I don’t know.
I am 30. A girl you may know or may not – doesn’t matter.
I was 20 when I lost my virginity to a man. I'm still not sure if I can call him a man. At that point, I wanted to marry him, settle down, have a family. Everyone told it was wrong. That he was the wrong guy. Of course, he was. I didn’t realize.
At 24, I realized I had fucked up my conventional career already. The “Man” was gone. I didn’t know what to do in my life, but the quest for love continued.
At 25, I was way past the score of 3. I am talking of three guys in just 5 years. In your mind, I am either a ‘lost case’ or is probably someone who doesn’t know how to control hormones.

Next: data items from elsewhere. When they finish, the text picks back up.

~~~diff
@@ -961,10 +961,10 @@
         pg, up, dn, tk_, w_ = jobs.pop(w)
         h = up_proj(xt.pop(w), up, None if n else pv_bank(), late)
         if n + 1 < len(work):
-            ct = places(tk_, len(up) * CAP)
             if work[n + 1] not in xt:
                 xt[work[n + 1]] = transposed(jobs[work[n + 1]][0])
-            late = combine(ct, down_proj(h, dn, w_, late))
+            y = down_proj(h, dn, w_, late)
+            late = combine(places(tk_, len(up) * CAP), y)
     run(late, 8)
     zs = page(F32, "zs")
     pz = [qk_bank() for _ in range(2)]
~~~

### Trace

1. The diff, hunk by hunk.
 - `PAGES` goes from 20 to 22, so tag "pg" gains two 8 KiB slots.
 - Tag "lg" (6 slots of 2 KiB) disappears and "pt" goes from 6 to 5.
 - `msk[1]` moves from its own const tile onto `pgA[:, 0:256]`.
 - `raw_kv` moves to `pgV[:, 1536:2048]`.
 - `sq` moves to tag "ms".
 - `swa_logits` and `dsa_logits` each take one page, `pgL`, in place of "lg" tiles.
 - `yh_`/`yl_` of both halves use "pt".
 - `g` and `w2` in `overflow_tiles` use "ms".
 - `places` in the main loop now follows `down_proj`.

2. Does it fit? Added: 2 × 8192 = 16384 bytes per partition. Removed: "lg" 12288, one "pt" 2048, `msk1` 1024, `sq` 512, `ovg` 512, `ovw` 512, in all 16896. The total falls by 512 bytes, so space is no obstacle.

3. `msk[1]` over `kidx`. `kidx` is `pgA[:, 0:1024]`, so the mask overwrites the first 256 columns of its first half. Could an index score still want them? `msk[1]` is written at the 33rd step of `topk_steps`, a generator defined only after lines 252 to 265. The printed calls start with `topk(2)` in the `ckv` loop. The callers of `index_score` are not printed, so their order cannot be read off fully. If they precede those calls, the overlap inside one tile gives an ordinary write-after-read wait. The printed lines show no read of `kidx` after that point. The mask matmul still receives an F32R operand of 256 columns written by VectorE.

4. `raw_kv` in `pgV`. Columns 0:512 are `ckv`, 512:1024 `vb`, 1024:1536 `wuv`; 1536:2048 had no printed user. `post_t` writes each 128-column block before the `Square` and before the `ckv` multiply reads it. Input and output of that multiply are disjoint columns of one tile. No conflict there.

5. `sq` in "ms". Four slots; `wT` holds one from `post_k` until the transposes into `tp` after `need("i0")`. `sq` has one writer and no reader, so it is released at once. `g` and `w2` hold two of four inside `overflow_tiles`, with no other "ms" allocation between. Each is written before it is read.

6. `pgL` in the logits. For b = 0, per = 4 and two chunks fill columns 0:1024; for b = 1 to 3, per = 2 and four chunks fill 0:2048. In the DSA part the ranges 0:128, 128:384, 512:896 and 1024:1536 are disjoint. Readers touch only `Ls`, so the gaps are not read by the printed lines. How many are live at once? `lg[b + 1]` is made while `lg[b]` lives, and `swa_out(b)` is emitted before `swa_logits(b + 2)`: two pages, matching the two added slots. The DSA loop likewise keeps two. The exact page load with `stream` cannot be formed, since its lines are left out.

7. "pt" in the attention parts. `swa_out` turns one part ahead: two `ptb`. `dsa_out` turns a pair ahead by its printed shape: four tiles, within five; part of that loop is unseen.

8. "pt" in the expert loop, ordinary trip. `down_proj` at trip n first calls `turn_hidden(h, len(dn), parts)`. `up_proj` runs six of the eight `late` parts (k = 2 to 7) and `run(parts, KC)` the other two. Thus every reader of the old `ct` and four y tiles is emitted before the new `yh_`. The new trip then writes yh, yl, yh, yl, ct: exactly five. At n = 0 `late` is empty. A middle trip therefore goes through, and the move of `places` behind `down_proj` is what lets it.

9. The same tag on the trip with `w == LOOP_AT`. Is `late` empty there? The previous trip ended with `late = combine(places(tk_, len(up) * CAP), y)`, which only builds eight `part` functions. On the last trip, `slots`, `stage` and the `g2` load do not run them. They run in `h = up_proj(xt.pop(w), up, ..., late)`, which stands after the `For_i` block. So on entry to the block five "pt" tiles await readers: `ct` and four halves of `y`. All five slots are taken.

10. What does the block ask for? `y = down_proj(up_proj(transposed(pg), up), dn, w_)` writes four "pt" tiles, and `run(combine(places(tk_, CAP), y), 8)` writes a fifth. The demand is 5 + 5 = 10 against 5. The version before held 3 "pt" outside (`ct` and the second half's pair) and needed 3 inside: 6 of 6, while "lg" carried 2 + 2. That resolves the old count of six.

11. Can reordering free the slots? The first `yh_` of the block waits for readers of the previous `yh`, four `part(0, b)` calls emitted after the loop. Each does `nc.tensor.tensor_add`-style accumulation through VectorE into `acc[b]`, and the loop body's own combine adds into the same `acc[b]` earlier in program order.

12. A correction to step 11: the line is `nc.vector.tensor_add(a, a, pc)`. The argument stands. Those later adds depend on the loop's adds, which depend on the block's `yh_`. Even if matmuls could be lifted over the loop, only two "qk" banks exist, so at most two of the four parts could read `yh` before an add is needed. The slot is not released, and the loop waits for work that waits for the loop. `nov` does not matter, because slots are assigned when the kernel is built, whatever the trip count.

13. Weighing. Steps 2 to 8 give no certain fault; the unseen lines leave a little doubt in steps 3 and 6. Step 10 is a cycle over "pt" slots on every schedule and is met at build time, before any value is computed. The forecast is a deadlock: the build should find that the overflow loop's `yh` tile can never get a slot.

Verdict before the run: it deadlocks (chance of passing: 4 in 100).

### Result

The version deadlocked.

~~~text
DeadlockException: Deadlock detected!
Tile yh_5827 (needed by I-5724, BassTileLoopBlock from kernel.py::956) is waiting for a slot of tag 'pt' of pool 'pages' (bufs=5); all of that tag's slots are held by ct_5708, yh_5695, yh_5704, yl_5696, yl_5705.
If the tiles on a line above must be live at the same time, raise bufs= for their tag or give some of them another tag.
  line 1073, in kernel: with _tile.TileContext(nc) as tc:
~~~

At 26, I was again in love. I moved in with him. Stay together for good two years before I realized this isn’t what I was looking for. I wanted something more than a marriage, a baby. I dumped him too.
At 30, I'm in a relationship of two years, and I am still not sure if this is “The” man. Yes, we are pretty much in love, have supported each other in the hard days, but there’s always a question in my head – “Do I really want to marry him?” What's the point of all this?
Perhaps, I am trying to say is – I am not sure of anything in my life. I am a confused dickhead, who was and is still confused. Doesn’t make me better or worse than you. I don’t know if marrying a guy or giving birth to a baby solves my existential crisis
or am I just running away from responsibility? I, again, don’t know.
This brings me to an important question – “Is it okay to not know at 30?” I don’t know again.